Entries follow. Give back exactly the lines starting at the one containing "what | us |" and ending at the one containing "to 0.9953) |", and no other lines.

• INFORMATION SUPPLIED:
* * * * * * *
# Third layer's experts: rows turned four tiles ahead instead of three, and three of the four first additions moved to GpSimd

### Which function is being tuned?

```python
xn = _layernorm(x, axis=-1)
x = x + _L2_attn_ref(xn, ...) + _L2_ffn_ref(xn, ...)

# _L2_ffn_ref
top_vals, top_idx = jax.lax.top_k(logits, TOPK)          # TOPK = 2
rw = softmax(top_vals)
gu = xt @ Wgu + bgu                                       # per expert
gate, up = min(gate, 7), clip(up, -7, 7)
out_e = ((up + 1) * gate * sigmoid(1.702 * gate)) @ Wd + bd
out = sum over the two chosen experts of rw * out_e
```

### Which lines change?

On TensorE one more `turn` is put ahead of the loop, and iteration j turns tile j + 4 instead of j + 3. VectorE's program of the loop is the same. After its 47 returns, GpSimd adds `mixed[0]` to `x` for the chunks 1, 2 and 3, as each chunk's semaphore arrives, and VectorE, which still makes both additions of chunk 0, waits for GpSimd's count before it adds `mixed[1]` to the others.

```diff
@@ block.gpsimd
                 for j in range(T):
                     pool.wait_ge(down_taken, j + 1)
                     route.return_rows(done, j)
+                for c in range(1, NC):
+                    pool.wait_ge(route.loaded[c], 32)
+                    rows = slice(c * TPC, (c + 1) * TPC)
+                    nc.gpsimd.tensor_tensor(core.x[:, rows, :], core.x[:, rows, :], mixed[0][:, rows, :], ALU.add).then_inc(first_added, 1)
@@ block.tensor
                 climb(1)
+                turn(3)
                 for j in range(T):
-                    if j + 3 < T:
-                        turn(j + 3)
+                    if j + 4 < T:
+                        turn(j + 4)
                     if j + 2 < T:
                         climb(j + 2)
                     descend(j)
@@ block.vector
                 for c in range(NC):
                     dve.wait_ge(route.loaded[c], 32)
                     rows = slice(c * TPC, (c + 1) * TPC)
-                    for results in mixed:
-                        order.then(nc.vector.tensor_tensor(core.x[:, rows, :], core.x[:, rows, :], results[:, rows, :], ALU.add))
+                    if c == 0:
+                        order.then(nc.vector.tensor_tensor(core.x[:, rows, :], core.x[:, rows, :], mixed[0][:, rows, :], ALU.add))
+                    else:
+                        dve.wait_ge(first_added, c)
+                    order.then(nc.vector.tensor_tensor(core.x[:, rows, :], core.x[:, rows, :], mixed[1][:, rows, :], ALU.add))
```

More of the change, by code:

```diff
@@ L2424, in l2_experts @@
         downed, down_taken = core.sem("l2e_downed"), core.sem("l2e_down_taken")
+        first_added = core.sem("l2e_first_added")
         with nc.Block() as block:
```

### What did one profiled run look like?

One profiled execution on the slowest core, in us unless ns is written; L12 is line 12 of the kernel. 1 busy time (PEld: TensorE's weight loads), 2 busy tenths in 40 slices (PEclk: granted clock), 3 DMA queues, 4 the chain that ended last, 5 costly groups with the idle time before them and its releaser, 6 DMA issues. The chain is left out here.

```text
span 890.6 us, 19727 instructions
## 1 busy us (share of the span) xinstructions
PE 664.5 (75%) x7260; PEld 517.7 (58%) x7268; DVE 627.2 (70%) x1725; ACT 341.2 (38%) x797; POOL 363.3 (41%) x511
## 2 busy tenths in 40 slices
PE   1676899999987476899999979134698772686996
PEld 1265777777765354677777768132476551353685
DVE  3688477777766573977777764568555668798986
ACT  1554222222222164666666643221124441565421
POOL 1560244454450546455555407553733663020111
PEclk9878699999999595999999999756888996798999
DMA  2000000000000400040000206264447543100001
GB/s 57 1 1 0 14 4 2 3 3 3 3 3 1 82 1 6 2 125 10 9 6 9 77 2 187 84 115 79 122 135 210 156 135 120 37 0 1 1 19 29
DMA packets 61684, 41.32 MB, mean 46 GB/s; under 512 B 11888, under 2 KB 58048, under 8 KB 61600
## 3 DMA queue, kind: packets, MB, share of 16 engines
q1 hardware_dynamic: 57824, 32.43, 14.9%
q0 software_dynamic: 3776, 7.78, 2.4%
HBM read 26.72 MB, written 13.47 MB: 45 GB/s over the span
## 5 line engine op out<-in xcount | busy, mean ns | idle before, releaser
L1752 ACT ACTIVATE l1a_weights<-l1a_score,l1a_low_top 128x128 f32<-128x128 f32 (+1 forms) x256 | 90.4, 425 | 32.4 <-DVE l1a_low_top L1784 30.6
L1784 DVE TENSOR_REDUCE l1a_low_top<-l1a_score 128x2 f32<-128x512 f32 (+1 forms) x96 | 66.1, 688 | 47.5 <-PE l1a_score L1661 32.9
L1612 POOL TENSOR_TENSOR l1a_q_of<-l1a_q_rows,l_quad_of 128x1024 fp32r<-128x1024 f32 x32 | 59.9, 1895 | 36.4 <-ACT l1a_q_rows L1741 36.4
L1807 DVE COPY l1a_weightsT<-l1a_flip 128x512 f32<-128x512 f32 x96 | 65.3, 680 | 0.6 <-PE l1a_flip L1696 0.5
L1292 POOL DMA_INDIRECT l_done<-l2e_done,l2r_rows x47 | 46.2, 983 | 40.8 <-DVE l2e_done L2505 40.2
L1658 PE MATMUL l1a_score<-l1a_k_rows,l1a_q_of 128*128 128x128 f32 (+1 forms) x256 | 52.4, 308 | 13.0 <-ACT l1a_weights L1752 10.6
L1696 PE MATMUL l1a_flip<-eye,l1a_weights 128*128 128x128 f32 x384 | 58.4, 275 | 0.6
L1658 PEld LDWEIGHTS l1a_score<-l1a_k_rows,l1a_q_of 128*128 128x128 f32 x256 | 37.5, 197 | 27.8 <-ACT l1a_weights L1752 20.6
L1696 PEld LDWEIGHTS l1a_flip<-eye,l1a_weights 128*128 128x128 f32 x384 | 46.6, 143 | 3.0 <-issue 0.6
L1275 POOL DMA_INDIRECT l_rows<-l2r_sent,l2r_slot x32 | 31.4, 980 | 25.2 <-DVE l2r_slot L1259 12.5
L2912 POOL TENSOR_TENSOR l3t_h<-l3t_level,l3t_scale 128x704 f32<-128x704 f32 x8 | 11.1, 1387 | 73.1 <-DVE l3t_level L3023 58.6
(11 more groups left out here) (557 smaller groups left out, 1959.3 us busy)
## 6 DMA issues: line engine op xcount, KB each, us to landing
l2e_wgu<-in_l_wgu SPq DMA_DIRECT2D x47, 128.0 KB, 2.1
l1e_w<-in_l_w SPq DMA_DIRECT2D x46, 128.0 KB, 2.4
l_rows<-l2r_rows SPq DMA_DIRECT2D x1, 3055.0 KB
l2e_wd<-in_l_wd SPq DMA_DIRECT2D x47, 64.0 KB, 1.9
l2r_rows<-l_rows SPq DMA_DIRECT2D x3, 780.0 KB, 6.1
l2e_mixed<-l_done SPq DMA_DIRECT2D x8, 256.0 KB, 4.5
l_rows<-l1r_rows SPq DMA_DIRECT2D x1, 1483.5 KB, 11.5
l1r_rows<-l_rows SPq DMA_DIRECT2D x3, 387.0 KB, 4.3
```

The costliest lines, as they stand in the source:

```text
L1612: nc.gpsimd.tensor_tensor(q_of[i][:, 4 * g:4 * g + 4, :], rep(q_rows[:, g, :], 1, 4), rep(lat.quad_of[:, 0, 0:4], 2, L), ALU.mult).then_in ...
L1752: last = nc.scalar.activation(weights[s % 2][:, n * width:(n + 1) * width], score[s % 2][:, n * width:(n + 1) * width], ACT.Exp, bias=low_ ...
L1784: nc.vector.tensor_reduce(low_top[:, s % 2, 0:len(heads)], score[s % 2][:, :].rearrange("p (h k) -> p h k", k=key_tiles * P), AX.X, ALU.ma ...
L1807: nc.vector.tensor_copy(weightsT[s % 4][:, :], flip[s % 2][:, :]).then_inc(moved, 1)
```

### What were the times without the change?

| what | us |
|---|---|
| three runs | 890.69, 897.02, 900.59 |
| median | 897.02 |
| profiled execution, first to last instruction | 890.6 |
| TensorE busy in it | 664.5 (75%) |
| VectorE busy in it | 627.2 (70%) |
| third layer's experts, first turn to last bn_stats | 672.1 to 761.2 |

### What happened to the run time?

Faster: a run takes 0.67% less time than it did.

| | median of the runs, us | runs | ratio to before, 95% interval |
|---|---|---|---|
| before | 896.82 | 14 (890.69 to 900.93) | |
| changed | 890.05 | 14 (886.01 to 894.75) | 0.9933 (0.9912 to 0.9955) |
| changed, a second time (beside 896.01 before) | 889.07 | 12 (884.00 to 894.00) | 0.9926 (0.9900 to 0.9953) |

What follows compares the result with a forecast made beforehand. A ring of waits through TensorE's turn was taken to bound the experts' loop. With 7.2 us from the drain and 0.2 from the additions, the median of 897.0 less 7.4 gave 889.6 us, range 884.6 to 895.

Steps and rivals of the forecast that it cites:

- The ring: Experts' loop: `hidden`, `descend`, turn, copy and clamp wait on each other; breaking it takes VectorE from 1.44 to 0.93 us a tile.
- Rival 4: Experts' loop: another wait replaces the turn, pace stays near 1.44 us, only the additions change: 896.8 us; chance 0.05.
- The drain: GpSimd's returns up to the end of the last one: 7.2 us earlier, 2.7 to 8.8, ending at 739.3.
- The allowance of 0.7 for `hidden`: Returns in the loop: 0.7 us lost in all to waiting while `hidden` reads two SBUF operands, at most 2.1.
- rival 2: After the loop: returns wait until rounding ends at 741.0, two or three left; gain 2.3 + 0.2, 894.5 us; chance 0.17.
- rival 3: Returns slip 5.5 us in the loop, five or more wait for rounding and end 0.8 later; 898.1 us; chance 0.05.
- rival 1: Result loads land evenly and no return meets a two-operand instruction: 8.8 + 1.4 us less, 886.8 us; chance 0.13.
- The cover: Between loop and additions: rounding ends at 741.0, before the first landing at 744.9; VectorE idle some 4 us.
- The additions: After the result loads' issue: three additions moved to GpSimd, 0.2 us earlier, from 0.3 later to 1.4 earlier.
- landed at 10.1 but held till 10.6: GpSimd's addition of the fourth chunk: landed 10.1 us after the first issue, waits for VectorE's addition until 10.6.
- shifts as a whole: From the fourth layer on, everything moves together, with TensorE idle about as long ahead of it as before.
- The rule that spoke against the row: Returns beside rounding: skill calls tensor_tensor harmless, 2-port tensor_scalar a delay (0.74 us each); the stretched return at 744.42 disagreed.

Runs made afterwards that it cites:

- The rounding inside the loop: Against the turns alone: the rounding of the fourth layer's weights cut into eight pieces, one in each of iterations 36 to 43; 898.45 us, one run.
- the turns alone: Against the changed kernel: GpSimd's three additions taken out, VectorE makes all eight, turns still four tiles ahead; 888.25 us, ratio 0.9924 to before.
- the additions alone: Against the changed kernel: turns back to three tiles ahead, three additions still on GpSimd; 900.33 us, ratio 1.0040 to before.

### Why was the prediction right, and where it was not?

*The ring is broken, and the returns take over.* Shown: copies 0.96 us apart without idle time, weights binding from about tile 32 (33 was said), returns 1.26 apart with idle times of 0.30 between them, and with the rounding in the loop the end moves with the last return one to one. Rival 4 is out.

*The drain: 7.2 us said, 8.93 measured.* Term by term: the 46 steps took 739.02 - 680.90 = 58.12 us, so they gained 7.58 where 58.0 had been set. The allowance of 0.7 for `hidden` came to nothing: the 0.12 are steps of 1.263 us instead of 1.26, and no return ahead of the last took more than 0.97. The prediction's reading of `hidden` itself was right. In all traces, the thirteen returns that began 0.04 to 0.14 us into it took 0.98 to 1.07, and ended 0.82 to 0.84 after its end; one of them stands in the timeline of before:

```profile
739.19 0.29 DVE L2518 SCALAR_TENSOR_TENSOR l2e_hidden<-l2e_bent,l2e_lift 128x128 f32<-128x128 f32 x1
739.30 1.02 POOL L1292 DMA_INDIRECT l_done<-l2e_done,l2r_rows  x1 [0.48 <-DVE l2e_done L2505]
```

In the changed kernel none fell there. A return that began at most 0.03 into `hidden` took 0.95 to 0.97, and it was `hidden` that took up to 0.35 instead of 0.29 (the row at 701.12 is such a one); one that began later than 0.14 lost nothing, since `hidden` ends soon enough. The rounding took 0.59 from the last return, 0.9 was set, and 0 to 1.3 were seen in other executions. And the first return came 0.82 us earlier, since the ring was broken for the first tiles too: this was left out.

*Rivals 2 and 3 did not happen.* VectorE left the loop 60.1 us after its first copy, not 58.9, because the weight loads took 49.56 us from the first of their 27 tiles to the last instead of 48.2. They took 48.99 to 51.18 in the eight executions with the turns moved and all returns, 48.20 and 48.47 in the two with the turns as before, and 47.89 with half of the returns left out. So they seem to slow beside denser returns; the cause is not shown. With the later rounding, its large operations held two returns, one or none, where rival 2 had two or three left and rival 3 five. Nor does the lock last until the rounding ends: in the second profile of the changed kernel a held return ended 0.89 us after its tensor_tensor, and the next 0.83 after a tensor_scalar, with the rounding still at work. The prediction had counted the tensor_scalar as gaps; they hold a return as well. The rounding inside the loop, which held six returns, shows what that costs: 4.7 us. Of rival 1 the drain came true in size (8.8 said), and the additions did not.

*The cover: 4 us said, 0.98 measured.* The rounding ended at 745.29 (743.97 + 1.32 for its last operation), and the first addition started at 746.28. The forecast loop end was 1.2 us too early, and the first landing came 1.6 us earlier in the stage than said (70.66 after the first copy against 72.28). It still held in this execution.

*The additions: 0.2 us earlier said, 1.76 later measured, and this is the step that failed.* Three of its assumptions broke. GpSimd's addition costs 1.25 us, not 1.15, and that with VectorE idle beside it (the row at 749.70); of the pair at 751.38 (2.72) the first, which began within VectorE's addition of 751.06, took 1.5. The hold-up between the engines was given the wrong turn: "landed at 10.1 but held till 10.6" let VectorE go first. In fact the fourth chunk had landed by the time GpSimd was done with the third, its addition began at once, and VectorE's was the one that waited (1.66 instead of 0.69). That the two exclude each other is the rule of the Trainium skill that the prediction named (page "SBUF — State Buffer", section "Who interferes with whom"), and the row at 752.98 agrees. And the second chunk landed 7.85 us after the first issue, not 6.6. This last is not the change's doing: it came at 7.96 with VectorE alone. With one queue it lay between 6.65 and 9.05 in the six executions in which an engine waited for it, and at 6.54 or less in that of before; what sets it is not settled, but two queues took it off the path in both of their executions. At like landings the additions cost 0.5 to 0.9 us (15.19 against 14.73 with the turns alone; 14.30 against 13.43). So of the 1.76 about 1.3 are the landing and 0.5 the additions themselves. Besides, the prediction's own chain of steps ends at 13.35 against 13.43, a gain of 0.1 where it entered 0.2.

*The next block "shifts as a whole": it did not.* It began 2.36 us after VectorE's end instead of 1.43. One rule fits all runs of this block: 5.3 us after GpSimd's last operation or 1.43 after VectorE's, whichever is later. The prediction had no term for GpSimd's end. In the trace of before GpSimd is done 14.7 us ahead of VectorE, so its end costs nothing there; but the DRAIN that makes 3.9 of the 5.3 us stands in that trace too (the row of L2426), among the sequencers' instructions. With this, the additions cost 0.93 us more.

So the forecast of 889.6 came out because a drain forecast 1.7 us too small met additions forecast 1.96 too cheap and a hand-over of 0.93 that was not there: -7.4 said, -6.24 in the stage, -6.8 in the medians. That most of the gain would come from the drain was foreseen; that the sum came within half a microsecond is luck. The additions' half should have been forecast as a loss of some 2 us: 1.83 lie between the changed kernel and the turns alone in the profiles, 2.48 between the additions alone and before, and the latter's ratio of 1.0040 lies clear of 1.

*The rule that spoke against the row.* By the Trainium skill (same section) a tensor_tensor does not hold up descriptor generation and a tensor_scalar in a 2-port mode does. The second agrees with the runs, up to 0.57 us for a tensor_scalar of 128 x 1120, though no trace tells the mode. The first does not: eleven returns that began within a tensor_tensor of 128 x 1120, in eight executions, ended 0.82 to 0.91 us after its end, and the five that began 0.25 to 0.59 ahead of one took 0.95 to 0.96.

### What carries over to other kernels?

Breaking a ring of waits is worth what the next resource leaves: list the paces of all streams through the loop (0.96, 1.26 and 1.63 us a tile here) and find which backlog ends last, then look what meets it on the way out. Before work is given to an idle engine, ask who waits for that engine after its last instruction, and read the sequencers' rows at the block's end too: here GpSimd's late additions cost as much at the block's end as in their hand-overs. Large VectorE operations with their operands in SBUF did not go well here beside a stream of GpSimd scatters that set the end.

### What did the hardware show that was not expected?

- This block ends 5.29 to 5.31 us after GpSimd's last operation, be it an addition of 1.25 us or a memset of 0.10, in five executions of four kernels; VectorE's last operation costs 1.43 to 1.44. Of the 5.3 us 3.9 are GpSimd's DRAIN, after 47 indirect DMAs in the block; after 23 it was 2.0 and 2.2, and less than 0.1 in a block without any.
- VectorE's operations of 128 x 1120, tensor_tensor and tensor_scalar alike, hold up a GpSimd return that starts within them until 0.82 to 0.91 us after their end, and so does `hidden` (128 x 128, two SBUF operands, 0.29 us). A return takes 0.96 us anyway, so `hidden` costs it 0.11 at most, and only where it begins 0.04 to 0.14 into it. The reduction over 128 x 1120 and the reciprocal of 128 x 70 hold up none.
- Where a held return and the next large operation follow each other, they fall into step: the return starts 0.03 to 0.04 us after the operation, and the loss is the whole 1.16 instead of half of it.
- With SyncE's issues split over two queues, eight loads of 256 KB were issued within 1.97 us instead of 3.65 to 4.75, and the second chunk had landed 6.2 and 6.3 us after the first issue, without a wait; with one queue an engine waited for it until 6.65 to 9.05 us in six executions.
* * * * * * *
• RESPONSE AREA:
| what | us |
|---|---|
| three runs | 890.69, 897.02, 900.59 |
| median | 897.02 |
| profiled execution, first to last instruction | 890.6 |
| TensorE busy in it | 664.5 (75%) |
| VectorE busy in it | 627.2 (70%) |
| third layer's experts, first turn to last bn_stats | 672.1 to 761.2 |

### What happened to the run time?

Faster: a run takes 0.67% less time than it did.

| | median of the runs, us | runs | ratio to before, 95% interval |
|---|---|---|---|
| before | 896.82 | 14 (890.69 to 900.93) | |
| changed | 890.05 | 14 (886.01 to 894.75) | 0.9933 (0.9912 to 0.9955) |
| changed, a second time (beside 896.01 before) | 889.07 | 12 (884.00 to 894.00) | 0.9926 (0.9900 to 0.9953) |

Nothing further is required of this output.